Ce sont des usages assez spécifiques, mais c’était assez parlant sur les questions de « on a mis une priorité sur le fait de pouvoir trouver des prostituées à l’aide de Siri, par contre, pour aller au Planning familial, c’est plus complexe !

Cette problématique qui vient des données et de la manière dont la société est construite en vrai, ça ne sort pas de nulle part, on la retrouve aussi dans tous les pans algorithmiques. J’en ai parlé un petit peu avec l’histoire d’Amazon, mais ça arrive aussi dans le monde de la reconnaissance faciale.

En 2018, une chercheuse, Joy Buolamwini, a sorti une étude qui s’appelle Gender Shades [4] dans laquelle elle est allée analyser les résultats fournis par les trois plus grands modèles de reconnaissance faciale qui étaient disponibles et utilisés sur le marché, donc les modèles de Microsoft, Face++ et IBM. Elle a constaté que les trois machines reconnaissaient beaucoup mieux les hommes que les femmes et reconnaissaient aussi beaucoup mieux les peaux claires que les peaux foncées. Plus vous aviez une peau noire, plus elle était foncée, moins la machine fonctionnait et, à la fin, dans les cas les plus marqués, c’était quasi comme si la machine jouait à pile ou face en termes de résultats de reconnaissance.

Là, on arrive dans un truc qui est une illustration directe de ce que certains mouvements féministes qualifient d’intersectionnalité, c’est un concept de sciences sociales. Quand on est au croisement de deux types de discrimination, par exemple je suis une femme et j’ai la peau noire, on est encore moins bien servi, on est encore moins bien traité par l’outil que simplement quand on est une femme à la peau blanche ou simplement quand on est un homme à la peau noire. L’écart énorme de différence montre bien que les outils qui utilisaient, à l’époque, l’algorithme de reconnaissance d’IBM servaient vraiment très mal les femmes noires en comparaison de ceux qui étaient le mieux servis, les hommes à la peau blanche.

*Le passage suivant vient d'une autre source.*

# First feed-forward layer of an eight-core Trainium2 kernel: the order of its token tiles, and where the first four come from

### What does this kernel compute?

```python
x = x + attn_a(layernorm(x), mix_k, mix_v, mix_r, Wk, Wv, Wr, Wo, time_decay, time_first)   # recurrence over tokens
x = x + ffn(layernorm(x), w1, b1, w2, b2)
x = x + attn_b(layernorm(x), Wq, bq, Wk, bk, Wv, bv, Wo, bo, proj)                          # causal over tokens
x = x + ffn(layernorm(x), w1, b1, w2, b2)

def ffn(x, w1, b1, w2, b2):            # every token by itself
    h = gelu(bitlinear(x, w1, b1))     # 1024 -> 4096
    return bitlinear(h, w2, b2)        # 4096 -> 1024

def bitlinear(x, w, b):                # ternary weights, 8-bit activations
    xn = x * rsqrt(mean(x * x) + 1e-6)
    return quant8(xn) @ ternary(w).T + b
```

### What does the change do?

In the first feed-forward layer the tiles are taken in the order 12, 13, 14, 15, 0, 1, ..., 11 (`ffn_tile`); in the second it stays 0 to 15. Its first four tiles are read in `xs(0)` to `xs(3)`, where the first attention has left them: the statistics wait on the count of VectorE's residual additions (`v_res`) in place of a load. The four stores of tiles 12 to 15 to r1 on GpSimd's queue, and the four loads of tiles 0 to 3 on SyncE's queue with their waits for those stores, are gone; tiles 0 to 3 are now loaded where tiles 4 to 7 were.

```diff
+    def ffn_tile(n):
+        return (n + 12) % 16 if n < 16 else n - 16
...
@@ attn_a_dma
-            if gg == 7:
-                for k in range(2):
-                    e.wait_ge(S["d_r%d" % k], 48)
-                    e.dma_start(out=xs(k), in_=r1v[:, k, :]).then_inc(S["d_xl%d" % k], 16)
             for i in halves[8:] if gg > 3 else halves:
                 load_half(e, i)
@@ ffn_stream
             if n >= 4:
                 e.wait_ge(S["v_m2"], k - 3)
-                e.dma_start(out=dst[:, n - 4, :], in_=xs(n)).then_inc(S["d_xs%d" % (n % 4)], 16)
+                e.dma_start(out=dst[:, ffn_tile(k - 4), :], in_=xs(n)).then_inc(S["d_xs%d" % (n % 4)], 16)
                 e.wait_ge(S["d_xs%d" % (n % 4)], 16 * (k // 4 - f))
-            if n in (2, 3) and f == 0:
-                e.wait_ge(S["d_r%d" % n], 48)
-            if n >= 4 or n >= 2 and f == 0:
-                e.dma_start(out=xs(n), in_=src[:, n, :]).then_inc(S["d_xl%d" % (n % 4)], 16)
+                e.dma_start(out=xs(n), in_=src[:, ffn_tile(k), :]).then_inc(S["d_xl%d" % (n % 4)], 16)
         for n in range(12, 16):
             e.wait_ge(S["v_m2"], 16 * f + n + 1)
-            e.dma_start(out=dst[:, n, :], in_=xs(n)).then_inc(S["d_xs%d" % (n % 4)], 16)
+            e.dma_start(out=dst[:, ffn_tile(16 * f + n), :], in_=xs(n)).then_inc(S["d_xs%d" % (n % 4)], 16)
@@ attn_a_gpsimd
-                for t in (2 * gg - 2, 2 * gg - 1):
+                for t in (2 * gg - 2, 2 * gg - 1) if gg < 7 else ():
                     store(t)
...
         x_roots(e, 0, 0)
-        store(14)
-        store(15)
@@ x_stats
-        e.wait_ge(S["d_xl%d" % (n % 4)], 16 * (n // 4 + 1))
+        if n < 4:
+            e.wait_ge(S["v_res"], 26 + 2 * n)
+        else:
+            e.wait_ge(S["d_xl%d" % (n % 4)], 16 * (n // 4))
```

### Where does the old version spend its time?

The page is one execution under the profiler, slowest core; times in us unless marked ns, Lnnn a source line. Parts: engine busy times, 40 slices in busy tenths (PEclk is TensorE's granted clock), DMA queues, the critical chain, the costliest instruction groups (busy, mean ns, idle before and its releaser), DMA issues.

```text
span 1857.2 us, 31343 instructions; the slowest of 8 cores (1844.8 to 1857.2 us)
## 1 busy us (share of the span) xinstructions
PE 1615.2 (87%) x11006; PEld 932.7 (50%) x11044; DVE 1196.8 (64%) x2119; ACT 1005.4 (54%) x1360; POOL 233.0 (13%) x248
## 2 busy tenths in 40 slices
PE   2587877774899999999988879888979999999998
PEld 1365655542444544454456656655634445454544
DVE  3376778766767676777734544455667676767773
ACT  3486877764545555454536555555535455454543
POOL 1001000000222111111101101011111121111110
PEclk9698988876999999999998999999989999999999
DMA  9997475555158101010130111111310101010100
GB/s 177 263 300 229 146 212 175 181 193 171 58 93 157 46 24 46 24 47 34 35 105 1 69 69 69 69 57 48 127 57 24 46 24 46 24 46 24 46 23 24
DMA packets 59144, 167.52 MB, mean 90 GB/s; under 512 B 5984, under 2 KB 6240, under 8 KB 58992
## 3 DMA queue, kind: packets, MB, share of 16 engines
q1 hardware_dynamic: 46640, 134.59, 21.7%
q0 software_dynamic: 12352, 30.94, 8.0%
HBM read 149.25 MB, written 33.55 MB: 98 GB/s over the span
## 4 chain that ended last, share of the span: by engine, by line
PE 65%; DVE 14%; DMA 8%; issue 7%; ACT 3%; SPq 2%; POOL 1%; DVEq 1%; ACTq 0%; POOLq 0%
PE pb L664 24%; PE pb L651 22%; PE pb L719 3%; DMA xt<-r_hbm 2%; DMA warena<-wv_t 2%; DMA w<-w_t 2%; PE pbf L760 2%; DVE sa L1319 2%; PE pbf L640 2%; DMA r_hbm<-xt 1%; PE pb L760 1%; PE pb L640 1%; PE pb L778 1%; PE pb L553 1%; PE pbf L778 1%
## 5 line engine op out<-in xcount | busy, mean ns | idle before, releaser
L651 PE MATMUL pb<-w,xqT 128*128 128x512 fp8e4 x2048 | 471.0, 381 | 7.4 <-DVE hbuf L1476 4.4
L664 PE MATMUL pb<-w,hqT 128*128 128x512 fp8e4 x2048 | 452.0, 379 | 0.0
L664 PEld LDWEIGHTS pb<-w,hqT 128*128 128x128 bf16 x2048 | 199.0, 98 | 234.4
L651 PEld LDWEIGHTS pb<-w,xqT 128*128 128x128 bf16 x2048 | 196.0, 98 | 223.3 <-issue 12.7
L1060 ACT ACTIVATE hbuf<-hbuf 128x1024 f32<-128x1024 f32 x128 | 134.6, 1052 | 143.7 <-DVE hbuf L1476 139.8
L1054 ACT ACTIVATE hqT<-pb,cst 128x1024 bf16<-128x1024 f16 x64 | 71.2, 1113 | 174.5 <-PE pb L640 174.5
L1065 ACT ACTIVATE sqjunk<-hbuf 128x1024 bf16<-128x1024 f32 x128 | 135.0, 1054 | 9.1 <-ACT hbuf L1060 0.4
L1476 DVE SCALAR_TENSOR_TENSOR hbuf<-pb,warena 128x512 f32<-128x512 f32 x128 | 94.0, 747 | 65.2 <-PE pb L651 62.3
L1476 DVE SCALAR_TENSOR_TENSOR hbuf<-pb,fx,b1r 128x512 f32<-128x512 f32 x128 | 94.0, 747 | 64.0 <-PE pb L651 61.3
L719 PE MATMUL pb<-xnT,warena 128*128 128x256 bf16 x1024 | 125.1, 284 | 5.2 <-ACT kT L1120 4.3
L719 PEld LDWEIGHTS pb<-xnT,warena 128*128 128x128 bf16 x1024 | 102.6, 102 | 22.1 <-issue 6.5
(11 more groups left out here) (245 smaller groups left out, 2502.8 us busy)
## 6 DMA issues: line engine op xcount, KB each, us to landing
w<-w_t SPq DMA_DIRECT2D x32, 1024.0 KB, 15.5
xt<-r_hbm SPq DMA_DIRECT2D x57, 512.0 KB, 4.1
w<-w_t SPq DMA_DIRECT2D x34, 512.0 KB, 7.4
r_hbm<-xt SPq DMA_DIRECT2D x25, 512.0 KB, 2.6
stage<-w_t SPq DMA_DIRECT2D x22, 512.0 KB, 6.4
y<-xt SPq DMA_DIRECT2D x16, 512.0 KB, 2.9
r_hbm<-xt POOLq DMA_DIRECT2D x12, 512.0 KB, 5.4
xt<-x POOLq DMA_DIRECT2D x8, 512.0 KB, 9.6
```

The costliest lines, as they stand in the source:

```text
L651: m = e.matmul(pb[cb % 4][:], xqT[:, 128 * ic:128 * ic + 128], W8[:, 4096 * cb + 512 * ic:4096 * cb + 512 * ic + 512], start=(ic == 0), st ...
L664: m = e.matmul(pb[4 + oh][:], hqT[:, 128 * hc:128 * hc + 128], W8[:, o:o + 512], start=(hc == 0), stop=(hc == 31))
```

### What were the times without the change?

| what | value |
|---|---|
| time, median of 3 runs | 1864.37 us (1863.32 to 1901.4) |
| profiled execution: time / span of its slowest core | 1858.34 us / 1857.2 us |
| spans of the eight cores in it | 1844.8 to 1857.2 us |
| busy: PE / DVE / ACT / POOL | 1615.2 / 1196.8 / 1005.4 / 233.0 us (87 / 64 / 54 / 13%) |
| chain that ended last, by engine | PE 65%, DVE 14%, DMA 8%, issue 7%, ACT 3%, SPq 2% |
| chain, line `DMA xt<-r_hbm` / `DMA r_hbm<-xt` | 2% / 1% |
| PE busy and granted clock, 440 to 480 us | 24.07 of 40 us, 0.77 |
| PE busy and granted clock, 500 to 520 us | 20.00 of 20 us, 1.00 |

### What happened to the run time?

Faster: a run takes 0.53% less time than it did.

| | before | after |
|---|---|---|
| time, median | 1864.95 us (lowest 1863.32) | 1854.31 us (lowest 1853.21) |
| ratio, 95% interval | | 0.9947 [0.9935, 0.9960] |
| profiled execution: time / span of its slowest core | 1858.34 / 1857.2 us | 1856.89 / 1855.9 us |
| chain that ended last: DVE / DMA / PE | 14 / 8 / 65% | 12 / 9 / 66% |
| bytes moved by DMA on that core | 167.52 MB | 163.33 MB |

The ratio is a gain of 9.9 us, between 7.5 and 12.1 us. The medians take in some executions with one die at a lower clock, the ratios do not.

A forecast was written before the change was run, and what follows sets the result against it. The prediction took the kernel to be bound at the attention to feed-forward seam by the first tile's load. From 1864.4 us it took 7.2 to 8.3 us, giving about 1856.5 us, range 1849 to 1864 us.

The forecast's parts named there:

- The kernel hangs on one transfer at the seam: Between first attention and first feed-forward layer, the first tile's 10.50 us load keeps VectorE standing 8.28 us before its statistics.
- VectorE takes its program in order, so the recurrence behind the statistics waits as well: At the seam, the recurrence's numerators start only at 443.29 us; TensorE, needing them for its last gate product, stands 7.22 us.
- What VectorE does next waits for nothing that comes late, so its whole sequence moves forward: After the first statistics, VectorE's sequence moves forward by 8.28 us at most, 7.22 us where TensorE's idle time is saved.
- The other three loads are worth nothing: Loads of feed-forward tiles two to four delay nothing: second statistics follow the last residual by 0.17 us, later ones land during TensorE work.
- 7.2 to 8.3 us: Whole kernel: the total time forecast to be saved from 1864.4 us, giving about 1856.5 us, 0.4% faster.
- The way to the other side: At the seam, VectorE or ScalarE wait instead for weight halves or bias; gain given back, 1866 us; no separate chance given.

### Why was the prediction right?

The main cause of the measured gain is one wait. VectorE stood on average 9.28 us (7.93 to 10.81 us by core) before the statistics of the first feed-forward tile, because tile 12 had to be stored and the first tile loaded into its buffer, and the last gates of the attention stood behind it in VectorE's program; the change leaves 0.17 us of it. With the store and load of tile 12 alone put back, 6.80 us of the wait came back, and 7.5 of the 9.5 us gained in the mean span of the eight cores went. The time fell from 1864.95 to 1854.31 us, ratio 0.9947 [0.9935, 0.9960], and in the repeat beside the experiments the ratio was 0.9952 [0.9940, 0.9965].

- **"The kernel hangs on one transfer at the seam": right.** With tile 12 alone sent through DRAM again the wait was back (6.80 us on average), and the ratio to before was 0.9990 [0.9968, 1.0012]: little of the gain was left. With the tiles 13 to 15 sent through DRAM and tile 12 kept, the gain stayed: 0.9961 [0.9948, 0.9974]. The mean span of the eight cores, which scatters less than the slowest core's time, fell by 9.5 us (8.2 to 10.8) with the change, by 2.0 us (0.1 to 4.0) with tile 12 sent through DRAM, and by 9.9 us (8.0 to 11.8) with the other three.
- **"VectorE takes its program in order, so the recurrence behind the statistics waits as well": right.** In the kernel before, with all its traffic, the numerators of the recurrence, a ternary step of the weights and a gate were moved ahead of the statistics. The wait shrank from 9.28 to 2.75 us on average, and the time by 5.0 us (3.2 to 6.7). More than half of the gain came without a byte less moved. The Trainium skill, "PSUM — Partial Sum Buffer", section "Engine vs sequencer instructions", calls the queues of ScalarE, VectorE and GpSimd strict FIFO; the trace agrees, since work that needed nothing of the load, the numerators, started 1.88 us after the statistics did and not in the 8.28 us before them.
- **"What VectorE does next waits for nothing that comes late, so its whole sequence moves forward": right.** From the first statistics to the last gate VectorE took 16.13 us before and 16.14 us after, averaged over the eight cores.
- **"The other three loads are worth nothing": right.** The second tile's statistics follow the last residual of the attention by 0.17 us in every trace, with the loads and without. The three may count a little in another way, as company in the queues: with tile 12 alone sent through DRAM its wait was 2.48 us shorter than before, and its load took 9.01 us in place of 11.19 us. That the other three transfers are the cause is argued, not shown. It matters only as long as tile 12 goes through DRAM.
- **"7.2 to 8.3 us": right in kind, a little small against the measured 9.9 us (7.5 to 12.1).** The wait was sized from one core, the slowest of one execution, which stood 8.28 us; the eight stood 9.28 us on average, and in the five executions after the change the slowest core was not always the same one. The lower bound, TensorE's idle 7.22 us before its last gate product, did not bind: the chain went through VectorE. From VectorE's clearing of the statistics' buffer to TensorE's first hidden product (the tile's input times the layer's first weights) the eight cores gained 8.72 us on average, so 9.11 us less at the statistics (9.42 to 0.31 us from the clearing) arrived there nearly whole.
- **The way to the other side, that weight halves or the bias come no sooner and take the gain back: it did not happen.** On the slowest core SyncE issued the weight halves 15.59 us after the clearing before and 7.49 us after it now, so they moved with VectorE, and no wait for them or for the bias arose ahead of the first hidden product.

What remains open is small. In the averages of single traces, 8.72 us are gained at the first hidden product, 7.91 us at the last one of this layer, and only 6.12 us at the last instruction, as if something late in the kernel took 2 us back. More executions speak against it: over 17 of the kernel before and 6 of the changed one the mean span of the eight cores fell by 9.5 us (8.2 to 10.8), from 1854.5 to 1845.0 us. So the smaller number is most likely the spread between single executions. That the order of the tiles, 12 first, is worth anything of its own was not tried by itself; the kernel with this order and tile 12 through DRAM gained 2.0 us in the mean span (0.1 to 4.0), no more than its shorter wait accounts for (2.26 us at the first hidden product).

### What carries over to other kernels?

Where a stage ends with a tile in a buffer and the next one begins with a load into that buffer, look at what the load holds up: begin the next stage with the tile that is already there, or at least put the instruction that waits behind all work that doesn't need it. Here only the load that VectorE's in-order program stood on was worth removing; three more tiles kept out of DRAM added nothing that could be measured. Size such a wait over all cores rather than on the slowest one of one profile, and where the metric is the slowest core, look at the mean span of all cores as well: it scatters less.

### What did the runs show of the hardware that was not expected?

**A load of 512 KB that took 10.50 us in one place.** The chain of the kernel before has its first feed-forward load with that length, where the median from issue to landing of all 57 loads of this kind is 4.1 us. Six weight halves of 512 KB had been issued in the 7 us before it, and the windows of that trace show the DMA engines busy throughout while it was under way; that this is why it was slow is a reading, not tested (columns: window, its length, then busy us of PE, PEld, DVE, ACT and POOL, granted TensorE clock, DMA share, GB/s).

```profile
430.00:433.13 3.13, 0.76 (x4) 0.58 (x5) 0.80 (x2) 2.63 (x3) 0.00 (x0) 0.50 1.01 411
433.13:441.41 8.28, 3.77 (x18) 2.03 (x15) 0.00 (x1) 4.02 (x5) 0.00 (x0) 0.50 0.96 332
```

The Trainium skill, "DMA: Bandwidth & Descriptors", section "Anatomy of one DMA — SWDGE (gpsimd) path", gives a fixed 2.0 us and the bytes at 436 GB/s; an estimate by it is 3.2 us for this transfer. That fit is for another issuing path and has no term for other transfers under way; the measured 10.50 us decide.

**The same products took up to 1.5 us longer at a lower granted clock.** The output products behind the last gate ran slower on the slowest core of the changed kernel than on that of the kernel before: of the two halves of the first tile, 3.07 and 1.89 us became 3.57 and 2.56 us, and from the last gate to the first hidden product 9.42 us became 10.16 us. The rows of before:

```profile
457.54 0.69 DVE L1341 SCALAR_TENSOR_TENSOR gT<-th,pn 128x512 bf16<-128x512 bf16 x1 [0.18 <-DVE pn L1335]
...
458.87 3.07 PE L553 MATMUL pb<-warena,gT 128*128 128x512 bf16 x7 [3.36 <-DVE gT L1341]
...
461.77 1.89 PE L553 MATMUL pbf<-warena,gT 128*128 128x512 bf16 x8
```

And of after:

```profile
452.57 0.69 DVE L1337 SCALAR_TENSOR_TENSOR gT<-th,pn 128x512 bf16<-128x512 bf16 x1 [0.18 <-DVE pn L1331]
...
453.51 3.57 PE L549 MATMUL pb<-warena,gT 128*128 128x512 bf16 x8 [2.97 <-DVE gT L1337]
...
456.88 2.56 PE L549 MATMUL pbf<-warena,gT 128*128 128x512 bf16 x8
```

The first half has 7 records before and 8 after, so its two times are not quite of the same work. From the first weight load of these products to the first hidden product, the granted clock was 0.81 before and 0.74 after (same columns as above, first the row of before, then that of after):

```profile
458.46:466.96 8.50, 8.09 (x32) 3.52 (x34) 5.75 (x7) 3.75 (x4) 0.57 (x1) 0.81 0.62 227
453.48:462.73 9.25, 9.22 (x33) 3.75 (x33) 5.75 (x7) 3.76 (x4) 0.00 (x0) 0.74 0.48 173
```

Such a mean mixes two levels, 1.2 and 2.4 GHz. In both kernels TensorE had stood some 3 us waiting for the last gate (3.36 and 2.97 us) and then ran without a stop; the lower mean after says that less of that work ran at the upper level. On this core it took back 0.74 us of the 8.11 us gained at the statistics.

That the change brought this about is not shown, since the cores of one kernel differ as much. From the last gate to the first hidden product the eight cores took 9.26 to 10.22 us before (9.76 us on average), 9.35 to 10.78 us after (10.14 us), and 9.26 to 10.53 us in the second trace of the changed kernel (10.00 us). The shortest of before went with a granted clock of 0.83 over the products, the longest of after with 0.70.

Le problème, c’est que ces algos étaient déjà et continuent d’être utilisés dans des outils de la vie courante. Un exemple de base serait, si jamais vous utilisez la reconnaissance faciale pour déverrouiller votre téléphone, potentiellement, selon votre tête, vous serez plus ou moins bien servi, c’est un peu raccourci, mais, en gros, c’est l’idée.

Le truc, c’est qu’on utilise aussi ces techniques pour traiter les flux vidéos, notamment des caméras de surveillance qui sont utilisées par les forces de police, en tout cas dans les pays qui l’autorisent. À l’époque, c’était, par exemple, aux États-Unis et en Grande-Bretagne.
Or, comme on vient de le dire, ça ne fonctionne pas très bien sur certains types de visage, certains types de peau, et que, notamment aux États-Unis, il y a une histoire de racisme assez intense, on a déjà plusieurs cas, et on a en eu un dernier il y a encore deux semaines : des personnes se retrouvent mises en garde à vue de quelques heures à quelques jours, parfois, et doivent dépenser des milliers de dollars pour se défendre sur la foi d’un résultat erroné d’un algorithme, d’un logiciel. Ça soulève plein de questions politiques, sociales : pourquoi la police a-t-elle pris pour argent comptant le résultat du logiciel, etc. ? Ce sont des choses qui ont besoin d’être discutées à l’échelle de la société, mais, dans le fond, il y a quand même, à la base, un problème technique qui demande à être corrigé.
Si le sujet vous intéresse, je vous invite à regarder Coded Bias, qui est un super documentaire disponible sur Netflix, me semble-t-il, dans lequel vous verrez d’ailleurs Joy Buolamwini qui est à l’origine de l’étude dont je vous parlais tout à l’heure.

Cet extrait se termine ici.